▶ _Material supplied_:
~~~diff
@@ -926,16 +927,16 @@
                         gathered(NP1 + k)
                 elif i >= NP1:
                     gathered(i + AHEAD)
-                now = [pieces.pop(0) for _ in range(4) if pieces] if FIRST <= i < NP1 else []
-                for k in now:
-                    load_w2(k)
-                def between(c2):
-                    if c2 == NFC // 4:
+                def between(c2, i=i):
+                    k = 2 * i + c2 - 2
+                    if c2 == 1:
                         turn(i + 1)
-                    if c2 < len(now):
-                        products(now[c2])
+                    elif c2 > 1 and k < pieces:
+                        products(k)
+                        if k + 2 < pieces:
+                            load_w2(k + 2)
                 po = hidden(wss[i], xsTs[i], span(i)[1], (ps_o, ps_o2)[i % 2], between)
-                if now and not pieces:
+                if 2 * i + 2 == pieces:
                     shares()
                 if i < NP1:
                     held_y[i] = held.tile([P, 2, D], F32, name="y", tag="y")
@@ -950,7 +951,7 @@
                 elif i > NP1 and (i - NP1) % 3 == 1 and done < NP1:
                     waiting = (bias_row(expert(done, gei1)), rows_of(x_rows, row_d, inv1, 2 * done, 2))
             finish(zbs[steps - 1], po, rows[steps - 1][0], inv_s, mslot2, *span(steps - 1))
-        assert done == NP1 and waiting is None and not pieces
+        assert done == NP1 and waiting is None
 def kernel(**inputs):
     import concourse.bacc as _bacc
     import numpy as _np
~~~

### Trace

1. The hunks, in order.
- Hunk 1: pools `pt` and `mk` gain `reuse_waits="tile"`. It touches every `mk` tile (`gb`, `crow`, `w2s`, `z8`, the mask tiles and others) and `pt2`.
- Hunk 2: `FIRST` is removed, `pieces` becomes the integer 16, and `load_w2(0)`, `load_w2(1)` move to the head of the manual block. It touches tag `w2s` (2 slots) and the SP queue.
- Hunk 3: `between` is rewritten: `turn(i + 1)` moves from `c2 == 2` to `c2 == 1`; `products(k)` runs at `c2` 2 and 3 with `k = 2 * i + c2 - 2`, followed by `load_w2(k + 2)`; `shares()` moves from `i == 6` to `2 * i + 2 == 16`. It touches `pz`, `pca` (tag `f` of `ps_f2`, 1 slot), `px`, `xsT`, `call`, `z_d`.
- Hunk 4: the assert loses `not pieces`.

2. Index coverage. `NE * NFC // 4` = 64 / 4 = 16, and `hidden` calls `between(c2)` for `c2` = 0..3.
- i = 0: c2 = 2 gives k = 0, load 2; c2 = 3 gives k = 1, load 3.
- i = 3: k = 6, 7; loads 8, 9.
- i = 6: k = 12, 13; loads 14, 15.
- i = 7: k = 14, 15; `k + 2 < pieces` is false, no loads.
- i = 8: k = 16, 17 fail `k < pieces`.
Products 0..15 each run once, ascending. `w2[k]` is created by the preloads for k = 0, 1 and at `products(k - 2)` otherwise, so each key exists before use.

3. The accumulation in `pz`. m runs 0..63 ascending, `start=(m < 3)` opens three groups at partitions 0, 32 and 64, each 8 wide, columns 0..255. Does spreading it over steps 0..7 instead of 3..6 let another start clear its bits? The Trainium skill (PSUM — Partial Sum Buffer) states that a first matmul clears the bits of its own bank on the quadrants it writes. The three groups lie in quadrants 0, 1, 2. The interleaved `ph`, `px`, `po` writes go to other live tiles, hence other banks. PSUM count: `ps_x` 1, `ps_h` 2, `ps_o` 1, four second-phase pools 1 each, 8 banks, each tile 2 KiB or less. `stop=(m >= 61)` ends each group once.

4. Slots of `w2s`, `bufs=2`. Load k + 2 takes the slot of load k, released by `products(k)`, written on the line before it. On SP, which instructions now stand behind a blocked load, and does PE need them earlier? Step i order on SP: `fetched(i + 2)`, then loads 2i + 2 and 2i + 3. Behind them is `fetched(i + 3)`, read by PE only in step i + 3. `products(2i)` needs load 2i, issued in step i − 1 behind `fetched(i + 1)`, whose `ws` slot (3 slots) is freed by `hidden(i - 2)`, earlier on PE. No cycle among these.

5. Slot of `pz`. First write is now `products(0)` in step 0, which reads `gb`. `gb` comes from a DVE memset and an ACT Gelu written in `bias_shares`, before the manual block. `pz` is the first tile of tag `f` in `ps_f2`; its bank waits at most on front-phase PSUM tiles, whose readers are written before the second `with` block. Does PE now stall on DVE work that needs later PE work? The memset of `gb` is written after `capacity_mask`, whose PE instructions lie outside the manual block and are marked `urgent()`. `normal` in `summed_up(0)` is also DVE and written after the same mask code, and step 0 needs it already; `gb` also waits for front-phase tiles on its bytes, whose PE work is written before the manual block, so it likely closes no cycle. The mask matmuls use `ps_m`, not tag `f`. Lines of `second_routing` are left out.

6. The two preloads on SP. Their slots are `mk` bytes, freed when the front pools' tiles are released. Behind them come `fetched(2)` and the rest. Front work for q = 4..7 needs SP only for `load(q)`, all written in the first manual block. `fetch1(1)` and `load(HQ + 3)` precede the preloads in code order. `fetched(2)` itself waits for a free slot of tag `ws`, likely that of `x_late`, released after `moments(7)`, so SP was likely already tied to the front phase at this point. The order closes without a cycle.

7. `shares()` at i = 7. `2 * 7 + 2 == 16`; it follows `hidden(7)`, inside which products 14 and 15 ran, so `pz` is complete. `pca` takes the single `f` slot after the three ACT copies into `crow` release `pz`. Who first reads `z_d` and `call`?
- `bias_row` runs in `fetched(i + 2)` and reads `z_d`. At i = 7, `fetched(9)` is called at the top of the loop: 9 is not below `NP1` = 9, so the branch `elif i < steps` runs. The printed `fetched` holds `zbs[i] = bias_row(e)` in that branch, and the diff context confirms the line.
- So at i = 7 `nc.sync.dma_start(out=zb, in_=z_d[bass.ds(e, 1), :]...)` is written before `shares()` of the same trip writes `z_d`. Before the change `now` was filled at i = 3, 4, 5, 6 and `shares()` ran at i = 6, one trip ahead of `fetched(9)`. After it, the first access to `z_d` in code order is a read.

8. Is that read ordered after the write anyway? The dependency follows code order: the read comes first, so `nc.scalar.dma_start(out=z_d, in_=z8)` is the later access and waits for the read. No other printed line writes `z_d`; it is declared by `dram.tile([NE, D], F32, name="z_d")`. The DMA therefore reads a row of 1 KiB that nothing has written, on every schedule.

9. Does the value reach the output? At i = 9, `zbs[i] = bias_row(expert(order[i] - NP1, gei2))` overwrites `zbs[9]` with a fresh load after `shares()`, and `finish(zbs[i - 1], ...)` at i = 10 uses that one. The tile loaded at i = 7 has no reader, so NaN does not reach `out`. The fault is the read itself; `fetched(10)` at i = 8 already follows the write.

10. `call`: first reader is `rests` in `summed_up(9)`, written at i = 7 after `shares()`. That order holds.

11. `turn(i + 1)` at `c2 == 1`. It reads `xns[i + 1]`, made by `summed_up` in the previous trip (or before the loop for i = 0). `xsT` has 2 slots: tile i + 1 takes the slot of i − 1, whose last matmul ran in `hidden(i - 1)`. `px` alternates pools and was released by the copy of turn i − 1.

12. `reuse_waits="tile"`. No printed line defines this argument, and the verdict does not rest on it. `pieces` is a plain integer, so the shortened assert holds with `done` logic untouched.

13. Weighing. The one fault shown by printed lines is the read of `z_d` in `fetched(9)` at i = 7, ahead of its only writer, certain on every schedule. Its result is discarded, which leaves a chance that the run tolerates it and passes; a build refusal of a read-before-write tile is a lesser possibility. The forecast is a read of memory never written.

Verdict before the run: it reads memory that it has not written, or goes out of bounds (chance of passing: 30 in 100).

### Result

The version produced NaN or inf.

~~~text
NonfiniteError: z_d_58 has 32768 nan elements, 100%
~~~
...
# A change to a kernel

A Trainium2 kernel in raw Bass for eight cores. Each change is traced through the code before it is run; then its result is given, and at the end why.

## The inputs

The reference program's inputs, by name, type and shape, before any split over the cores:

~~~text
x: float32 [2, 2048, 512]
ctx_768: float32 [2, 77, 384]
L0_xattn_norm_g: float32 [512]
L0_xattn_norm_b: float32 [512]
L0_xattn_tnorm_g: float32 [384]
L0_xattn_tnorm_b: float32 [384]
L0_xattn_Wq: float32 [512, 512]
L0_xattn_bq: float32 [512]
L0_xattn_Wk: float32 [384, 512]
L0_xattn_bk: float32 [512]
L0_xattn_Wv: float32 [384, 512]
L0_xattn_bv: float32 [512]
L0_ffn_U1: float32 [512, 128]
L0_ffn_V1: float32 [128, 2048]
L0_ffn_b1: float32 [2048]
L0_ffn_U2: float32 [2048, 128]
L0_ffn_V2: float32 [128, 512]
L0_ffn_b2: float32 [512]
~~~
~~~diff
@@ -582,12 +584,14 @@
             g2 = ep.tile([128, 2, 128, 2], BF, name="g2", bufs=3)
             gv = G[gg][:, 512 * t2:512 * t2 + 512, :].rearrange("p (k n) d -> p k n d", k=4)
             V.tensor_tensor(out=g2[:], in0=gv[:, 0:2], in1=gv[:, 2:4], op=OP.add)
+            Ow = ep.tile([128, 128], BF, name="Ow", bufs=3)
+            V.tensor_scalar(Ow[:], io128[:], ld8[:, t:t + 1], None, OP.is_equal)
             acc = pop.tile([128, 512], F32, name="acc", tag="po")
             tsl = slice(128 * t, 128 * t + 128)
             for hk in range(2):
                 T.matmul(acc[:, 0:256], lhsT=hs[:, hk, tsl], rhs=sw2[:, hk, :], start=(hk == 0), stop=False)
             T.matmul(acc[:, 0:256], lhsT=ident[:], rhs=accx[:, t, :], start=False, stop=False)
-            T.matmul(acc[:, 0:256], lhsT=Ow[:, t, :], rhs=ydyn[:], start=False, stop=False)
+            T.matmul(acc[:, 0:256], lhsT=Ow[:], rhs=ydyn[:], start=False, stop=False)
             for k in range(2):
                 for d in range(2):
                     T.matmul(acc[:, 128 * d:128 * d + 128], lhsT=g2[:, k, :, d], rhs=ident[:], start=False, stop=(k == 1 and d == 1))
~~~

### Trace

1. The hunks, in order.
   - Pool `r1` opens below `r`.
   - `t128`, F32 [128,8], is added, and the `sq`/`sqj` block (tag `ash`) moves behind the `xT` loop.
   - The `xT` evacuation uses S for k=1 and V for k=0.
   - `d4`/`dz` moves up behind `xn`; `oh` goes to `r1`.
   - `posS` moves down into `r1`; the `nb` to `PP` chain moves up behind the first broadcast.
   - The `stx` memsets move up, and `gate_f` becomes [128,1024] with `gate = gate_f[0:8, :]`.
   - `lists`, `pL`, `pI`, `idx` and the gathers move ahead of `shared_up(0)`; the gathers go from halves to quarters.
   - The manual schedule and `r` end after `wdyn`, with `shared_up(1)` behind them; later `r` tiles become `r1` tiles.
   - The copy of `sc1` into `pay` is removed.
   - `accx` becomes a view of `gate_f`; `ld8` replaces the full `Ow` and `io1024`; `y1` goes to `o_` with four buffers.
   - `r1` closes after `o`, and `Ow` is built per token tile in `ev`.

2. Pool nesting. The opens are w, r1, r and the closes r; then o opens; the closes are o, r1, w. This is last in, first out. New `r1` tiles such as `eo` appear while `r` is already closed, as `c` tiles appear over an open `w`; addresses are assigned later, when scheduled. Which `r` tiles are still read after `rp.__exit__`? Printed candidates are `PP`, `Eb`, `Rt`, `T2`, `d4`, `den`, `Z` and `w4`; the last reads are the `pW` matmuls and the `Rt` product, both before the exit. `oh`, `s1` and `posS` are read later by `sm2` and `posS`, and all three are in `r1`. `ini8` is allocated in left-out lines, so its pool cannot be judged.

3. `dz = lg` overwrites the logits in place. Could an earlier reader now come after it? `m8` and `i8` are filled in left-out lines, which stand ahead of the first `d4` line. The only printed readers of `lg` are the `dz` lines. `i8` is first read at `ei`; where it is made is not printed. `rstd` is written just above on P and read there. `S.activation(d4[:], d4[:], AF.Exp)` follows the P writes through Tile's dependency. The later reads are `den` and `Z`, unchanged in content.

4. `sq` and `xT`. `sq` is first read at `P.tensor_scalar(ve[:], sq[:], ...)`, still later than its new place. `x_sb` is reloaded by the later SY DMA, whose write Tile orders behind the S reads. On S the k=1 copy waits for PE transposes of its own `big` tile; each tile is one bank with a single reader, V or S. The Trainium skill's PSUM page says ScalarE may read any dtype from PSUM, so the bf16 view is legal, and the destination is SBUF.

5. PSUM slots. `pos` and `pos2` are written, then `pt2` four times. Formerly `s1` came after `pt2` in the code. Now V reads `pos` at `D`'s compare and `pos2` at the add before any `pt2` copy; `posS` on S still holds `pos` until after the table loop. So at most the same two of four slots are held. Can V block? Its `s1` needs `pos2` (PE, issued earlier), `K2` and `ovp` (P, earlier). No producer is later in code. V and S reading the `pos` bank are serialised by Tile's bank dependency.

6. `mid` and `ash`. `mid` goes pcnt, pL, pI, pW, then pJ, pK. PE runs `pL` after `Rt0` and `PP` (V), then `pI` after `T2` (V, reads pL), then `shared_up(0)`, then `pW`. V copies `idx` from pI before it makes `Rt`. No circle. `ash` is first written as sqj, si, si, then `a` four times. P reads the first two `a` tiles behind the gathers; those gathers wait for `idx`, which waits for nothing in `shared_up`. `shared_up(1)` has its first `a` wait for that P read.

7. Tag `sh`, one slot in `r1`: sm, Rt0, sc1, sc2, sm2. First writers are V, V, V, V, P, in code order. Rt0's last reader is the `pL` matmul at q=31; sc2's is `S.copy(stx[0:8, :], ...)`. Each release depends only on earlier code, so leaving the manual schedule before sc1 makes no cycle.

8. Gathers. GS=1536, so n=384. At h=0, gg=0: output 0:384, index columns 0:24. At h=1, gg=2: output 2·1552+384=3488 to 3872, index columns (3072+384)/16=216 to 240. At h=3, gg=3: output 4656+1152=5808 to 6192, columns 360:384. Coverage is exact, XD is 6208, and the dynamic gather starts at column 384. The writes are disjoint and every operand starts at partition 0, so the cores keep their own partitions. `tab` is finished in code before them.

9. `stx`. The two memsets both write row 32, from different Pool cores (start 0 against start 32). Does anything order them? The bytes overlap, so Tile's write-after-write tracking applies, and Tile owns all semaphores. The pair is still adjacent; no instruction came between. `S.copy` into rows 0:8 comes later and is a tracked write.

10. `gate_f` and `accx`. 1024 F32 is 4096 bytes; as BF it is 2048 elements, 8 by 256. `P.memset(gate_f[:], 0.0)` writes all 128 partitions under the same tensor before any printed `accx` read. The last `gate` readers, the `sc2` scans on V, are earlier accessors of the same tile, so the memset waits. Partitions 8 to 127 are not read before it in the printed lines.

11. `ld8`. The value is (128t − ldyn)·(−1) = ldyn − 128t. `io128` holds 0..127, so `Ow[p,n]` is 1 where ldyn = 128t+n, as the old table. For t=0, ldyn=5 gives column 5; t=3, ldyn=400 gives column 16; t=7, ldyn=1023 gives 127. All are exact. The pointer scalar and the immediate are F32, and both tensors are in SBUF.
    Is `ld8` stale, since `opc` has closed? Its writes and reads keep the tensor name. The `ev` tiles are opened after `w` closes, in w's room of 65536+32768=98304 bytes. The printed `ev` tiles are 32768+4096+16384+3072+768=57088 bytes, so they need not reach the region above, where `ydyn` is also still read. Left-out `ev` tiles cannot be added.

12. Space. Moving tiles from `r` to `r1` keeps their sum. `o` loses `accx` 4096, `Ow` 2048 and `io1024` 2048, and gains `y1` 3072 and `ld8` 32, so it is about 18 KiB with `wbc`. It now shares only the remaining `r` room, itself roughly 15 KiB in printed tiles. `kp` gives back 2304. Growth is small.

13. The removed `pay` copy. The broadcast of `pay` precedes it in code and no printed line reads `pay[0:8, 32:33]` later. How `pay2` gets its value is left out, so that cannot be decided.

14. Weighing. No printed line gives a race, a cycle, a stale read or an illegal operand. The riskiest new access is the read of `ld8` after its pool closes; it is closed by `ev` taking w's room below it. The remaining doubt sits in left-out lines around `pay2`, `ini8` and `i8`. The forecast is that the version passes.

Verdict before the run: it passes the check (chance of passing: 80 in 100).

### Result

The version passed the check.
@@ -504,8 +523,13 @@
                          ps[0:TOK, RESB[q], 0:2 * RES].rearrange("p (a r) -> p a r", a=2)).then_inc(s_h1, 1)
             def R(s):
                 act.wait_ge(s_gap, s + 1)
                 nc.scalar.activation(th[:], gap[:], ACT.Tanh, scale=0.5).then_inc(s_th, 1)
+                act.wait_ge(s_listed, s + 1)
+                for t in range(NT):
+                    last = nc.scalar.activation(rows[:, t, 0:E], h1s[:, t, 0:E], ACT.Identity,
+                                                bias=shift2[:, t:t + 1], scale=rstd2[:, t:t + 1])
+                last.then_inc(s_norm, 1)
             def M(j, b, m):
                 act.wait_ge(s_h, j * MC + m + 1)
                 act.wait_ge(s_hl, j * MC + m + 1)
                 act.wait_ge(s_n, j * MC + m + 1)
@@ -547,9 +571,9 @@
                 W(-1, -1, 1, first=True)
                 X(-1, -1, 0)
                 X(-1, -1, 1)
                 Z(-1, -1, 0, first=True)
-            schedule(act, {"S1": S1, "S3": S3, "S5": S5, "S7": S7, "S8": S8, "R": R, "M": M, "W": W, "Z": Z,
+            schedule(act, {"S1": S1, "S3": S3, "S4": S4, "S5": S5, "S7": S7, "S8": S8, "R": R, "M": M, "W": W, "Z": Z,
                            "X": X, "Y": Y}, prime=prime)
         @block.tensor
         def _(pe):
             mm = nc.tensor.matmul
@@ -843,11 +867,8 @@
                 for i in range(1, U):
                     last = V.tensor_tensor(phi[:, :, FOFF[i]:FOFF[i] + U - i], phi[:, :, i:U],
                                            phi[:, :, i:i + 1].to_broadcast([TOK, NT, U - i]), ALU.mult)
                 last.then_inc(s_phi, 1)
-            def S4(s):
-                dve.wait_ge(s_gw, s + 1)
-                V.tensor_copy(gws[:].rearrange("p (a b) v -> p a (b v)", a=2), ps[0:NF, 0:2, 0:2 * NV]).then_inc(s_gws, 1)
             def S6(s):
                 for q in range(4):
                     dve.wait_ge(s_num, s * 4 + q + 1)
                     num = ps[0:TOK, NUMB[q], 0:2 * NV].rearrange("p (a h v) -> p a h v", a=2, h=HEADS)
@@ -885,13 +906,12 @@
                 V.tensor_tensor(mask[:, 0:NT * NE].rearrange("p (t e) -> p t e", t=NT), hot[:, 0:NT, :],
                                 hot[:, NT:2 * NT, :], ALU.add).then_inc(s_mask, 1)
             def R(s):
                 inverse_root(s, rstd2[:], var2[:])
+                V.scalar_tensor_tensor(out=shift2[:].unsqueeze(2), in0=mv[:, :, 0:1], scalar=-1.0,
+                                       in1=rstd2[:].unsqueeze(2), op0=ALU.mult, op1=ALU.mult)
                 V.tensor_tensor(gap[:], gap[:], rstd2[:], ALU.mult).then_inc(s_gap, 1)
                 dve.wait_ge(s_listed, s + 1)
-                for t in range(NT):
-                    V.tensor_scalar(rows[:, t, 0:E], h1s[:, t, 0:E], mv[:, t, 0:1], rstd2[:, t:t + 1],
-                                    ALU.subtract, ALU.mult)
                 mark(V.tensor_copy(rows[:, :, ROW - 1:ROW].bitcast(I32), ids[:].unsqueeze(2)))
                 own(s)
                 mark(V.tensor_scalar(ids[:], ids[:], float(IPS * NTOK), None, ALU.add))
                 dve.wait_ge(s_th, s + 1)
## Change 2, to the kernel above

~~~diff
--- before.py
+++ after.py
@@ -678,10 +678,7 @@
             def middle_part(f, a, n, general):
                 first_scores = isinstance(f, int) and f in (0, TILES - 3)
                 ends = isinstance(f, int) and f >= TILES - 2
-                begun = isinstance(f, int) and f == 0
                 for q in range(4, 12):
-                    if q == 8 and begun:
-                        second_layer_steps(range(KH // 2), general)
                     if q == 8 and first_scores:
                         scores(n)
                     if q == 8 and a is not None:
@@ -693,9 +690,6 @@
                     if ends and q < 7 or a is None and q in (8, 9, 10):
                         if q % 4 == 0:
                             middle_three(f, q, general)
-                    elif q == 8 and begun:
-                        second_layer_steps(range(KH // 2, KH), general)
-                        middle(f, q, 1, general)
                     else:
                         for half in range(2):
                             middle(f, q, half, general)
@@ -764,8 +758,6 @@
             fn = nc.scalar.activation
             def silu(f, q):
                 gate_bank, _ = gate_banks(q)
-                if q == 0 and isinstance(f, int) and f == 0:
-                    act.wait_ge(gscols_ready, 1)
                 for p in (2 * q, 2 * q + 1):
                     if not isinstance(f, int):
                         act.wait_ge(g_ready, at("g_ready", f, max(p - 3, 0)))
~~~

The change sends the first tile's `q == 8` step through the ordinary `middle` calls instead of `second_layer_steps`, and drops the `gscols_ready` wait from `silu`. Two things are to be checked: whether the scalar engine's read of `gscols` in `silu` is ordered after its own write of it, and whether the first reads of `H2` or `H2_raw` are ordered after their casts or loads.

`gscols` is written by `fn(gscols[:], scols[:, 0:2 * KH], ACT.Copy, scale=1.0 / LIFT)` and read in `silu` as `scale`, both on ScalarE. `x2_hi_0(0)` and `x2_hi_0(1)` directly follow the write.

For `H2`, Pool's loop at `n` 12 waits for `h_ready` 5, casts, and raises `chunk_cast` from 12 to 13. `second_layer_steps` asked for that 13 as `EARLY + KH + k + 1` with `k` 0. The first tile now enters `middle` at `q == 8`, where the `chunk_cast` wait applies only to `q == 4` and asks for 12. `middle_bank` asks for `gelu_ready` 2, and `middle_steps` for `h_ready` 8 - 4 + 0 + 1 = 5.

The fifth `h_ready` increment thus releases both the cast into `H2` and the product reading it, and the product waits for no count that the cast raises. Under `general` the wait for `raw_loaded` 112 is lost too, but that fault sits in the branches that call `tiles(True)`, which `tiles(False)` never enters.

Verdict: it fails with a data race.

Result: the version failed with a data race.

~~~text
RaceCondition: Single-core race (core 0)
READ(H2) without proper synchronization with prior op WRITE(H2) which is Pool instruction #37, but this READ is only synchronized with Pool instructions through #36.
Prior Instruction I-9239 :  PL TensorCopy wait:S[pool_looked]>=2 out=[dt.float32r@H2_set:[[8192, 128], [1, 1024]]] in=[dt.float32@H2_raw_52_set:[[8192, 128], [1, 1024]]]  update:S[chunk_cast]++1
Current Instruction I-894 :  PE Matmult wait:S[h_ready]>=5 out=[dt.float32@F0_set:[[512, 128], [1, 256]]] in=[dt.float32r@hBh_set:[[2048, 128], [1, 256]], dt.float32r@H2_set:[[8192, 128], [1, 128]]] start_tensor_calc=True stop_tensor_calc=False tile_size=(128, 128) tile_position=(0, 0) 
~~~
==
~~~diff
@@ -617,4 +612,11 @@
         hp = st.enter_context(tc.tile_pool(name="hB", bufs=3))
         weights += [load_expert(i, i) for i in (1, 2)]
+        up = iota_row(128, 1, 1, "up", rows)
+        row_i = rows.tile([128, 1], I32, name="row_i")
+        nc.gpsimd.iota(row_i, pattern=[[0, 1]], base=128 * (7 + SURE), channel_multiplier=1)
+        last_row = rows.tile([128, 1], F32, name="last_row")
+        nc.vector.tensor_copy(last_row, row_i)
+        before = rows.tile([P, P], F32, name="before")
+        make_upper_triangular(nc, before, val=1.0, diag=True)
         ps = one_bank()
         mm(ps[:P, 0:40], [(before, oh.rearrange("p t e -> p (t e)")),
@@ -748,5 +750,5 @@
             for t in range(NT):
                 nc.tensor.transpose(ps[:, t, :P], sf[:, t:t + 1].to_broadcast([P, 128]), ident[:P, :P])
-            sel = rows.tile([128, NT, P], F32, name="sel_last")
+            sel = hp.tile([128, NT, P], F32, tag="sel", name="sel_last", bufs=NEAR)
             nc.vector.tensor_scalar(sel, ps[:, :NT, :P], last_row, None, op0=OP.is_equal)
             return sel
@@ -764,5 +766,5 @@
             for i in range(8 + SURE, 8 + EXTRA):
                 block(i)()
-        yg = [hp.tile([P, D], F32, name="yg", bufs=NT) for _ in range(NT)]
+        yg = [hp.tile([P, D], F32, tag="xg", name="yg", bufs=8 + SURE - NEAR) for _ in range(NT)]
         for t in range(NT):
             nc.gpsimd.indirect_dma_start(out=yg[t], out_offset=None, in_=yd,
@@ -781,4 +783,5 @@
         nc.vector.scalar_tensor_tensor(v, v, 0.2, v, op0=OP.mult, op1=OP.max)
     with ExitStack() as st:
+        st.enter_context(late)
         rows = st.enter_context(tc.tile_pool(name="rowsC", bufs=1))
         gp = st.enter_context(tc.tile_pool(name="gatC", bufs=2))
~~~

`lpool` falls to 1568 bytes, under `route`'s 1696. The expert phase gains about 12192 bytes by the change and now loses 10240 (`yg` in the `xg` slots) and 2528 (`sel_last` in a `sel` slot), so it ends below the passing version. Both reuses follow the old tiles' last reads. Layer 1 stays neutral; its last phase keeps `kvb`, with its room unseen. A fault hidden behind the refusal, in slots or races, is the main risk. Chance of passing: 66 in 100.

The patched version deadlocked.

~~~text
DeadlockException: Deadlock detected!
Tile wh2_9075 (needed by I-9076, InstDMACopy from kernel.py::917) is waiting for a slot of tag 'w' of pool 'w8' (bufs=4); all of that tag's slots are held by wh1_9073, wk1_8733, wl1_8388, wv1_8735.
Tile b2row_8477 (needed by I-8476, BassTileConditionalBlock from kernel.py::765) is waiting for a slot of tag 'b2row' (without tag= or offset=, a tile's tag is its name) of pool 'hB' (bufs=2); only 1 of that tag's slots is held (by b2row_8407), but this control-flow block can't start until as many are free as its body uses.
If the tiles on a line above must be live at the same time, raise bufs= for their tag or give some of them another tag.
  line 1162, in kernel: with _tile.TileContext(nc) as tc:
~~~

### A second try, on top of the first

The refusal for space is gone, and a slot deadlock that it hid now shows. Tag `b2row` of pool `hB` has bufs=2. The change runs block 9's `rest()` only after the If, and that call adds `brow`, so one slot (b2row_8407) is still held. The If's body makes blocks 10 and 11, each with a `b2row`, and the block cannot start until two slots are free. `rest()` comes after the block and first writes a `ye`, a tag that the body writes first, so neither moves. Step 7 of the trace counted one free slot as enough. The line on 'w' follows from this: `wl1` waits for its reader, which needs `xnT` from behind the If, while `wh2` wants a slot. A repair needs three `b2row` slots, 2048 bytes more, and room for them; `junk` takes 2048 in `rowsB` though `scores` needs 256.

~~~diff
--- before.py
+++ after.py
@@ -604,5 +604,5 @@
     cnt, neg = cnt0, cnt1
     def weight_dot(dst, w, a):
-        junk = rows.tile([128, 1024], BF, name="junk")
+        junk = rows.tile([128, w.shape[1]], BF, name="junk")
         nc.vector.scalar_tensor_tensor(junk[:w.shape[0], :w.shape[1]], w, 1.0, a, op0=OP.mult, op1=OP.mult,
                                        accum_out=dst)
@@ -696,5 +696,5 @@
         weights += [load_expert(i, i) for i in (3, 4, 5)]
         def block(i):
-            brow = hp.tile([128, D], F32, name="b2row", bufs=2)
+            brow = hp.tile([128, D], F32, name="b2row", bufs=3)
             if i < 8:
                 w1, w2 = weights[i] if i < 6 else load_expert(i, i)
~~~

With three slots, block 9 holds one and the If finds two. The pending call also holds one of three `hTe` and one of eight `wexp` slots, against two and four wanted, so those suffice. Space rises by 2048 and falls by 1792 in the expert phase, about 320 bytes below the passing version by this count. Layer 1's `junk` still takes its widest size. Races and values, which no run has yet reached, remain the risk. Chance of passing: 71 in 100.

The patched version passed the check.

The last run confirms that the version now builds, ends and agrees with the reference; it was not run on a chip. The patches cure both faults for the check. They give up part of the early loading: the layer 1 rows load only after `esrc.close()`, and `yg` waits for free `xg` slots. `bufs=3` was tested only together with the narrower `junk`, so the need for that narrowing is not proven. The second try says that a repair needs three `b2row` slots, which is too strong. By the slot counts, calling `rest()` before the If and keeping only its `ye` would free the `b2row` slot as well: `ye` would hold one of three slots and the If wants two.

▶ _What the task asks_:
What you give back should be only the lines of the records above, starting at the line with "the SP queue." and ending at the line with "3. The accumulation", restated word for word.

▶ _Output below_:
- Hunk 2: `FIRST` is removed, `pieces` becomes the integer 16, and `load_w2(0)`, `load_w2(1)` move to the head of the manual block. It touches tag `w2s` (2 slots) and the SP queue.
- Hunk 3: `between` is rewritten: `turn(i + 1)` moves from `c2 == 2` to `c2 == 1`; `products(k)` runs at `c2` 2 and 3 with `k = 2 * i + c2 - 2`, followed by `load_w2(k + 2)`; `shares()` moves from `i == 6` to `2 * i + 2 == 16`. It touches `pz`, `pca` (tag `f` of `ps_f2`, 1 slot), `px`, `xsT`, `call`, `z_d`.
- Hunk 4: the assert loses `not pieces`.

2. Index coverage. `NE * NFC // 4` = 64 / 4 = 16, and `hidden` calls `between(c2)` for `c2` = 0..3.
- i = 0: c2 = 2 gives k = 0, load 2; c2 = 3 gives k = 1, load 3.
- i = 3: k = 6, 7; loads 8, 9.
- i = 6: k = 12, 13; loads 14, 15.
- i = 7: k = 14, 15; `k + 2 < pieces` is false, no loads.
- i = 8: k = 16, 17 fail `k < pieces`.
Products 0..15 each run once, ascending. `w2[k]` is created by the preloads for k = 0, 1 and at `products(k - 2)` otherwise, so each key exists before use.

3. The accumulation in `pz`. m runs 0..63 ascending, `start=(m < 3)` opens three groups at partitions 0, 32 and 64, each 8 wide, columns 0..255. Does spreading it over steps 0..7 instead of 3..6 let another start clear its bits? The Trainium skill (PSUM — Partial Sum Buffer) states that a first matmul clears the bits of its own bank on the quadrants it writes. The three groups lie in quadrants 0, 1, 2. The interleaved `ph`, `px`, `po` writes go to other live tiles, hence other banks. PSUM count: `ps_x` 1, `ps_h` 2, `ps_o` 1, four second-phase pools 1 each, 8 banks, each tile 2 KiB or less. `stop=(m >= 61)` ends each group once.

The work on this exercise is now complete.